**ABOUT THIS EXERCISE:**
All that is wanted is an exact copy of the line containing "13. Space and" and the lines after it, through the end of the records.

**DATA IN THIS EXERCISE:**
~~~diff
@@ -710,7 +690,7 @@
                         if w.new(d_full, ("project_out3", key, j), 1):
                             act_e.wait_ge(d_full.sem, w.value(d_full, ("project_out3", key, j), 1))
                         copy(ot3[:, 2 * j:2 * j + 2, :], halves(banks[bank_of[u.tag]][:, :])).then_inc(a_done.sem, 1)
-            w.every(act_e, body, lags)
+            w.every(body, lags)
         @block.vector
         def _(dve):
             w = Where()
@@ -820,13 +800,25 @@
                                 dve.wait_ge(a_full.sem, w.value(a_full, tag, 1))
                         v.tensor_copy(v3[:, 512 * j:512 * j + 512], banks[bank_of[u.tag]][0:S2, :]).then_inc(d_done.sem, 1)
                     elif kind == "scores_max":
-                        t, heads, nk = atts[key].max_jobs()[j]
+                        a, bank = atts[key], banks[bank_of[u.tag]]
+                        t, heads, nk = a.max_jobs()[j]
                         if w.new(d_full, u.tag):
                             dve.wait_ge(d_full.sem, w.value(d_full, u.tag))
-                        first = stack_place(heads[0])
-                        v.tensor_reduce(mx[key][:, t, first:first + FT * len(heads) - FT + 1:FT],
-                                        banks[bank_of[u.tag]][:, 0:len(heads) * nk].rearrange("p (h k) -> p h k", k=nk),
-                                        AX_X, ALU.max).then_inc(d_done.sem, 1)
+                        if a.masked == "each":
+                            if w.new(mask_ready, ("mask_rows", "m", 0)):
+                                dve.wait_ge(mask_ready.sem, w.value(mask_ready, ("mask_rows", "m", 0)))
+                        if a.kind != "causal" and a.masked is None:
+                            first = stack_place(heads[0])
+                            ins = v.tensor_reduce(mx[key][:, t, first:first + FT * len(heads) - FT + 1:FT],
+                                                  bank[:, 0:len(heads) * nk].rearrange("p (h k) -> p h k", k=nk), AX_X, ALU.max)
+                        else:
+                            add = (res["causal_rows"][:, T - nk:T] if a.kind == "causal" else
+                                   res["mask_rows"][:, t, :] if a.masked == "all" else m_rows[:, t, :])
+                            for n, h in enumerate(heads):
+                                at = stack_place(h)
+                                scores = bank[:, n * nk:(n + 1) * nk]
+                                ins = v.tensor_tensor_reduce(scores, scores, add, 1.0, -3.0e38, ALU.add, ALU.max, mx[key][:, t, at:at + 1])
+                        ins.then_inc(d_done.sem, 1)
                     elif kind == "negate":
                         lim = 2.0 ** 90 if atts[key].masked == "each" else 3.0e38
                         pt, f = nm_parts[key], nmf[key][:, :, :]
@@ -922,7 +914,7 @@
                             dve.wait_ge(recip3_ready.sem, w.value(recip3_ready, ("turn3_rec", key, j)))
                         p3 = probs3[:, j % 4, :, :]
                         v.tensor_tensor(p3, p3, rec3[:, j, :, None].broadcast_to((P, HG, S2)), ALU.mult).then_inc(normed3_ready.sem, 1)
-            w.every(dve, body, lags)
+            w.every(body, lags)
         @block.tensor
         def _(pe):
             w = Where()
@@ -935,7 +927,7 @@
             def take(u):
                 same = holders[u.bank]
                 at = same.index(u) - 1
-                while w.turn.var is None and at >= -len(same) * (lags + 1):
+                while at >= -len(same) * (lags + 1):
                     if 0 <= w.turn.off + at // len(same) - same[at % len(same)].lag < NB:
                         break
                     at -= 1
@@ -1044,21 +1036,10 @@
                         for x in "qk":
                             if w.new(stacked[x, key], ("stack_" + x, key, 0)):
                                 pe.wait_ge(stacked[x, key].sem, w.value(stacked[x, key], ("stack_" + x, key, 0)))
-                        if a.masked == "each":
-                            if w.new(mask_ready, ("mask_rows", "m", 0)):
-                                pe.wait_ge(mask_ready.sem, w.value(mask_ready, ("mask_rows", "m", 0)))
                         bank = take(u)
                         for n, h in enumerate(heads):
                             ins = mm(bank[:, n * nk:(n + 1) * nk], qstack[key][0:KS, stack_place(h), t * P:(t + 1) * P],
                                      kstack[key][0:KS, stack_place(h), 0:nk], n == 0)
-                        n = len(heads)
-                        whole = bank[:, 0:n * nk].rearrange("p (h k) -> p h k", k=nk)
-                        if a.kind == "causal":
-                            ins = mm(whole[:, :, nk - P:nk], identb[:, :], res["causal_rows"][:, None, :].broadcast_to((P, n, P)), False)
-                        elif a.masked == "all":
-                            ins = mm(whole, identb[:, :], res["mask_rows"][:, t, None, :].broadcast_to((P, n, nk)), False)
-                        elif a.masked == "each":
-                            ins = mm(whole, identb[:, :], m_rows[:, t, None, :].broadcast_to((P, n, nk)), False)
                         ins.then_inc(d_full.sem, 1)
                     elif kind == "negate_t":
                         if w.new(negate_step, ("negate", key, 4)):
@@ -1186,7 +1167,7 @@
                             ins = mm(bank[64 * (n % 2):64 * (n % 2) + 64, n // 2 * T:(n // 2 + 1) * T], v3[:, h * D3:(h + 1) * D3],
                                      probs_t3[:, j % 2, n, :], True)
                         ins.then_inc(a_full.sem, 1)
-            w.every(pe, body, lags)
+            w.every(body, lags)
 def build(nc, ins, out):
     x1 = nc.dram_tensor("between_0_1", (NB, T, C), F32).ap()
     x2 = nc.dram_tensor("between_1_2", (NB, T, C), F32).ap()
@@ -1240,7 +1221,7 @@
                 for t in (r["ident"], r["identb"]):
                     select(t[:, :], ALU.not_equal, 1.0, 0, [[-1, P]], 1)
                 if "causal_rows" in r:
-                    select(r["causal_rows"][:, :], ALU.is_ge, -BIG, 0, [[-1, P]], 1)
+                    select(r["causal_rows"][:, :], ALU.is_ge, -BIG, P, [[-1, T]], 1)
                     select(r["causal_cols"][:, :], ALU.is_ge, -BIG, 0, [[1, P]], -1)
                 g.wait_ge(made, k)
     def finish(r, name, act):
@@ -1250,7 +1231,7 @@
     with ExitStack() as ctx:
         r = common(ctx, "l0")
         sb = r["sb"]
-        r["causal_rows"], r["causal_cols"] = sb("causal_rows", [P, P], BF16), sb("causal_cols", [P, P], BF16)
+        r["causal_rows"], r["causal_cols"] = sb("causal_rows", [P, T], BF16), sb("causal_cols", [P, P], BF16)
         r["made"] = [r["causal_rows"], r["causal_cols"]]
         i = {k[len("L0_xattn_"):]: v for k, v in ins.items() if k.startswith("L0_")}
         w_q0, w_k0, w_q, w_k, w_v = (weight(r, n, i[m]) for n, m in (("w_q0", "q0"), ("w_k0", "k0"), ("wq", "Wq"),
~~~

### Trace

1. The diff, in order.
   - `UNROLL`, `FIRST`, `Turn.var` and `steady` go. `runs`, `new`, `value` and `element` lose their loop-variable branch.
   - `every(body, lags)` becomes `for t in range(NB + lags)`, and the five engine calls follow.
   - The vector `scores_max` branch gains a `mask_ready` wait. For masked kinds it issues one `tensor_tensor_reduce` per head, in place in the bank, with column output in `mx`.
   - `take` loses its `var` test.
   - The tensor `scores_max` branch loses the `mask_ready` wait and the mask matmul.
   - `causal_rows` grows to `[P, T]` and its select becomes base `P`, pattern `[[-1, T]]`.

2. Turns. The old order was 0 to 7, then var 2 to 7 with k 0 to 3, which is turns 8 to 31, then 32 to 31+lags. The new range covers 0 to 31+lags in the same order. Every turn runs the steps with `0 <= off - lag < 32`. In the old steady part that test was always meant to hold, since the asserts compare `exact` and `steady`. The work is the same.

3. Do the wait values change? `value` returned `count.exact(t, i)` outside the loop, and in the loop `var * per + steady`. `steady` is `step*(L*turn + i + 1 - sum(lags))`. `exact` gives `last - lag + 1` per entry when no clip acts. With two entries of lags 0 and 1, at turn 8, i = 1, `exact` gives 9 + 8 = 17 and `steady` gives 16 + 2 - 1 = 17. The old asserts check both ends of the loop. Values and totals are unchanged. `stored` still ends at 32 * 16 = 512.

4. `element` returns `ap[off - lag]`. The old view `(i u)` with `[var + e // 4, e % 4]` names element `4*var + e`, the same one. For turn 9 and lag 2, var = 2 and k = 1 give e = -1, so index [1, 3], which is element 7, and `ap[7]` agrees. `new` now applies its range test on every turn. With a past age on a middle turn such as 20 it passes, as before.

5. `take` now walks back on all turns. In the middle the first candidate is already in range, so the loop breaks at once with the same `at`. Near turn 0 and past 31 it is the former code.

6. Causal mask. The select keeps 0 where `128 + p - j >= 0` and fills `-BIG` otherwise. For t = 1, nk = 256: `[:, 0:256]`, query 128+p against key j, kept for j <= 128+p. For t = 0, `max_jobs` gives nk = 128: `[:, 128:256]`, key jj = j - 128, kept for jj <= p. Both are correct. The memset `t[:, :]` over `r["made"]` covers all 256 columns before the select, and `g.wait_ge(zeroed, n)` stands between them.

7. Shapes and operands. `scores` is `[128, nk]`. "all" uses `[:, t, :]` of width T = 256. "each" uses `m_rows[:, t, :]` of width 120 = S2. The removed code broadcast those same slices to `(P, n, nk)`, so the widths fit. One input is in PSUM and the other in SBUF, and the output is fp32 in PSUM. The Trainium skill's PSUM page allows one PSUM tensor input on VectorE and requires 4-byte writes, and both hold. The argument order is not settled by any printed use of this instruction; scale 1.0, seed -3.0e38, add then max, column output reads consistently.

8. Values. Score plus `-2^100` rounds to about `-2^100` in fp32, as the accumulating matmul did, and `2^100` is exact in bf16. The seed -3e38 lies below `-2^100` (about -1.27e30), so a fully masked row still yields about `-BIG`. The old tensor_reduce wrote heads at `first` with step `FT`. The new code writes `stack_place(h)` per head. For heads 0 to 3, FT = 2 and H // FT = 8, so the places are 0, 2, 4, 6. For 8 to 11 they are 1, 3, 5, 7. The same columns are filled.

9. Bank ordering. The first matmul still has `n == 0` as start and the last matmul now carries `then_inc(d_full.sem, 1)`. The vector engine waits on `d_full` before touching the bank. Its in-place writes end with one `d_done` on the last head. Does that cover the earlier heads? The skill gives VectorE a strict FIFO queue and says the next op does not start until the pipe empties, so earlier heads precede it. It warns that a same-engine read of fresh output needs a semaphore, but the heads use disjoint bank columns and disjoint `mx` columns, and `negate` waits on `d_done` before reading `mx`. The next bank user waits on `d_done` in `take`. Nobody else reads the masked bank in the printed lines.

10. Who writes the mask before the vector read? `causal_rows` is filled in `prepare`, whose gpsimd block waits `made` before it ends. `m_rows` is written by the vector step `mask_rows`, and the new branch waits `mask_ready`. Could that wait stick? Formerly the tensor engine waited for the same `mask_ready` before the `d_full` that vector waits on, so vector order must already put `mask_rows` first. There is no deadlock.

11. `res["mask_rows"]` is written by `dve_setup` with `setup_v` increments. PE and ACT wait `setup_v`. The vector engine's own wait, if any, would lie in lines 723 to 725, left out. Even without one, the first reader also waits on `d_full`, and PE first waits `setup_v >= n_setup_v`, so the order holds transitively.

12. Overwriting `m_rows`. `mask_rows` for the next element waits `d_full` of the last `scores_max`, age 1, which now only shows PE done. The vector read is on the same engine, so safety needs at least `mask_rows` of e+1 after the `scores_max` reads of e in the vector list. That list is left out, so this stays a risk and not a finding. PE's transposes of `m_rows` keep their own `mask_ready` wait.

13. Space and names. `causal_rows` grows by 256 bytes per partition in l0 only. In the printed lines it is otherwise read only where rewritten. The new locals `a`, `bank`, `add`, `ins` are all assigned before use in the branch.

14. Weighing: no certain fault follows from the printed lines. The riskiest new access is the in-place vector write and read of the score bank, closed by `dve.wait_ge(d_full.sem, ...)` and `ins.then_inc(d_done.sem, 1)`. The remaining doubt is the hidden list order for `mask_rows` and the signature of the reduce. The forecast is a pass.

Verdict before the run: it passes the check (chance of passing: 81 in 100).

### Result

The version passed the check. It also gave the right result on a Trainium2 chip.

**COMPLETED EXERCISE:**
13. Space and names. `causal_rows` grows by 256 bytes per partition in l0 only. In the printed lines it is otherwise read only where rewritten. The new locals `a`, `bank`, `add`, `ins` are all assigned before use in the branch.

14. Weighing: no certain fault follows from the printed lines. The riskiest new access is the in-place vector write and read of the score bank, closed by `dve.wait_ge(d_full.sem, ...)` and `ins.then_inc(d_done.sem, 1)`. The remaining doubt is the hidden list order for `mask_rows` and the signature of the reduce. The forecast is a pass.

Verdict before the run: it passes the check (chance of passing: 81 in 100).

### Result

The version passed the check. It also gave the right result on a Trainium2 chip.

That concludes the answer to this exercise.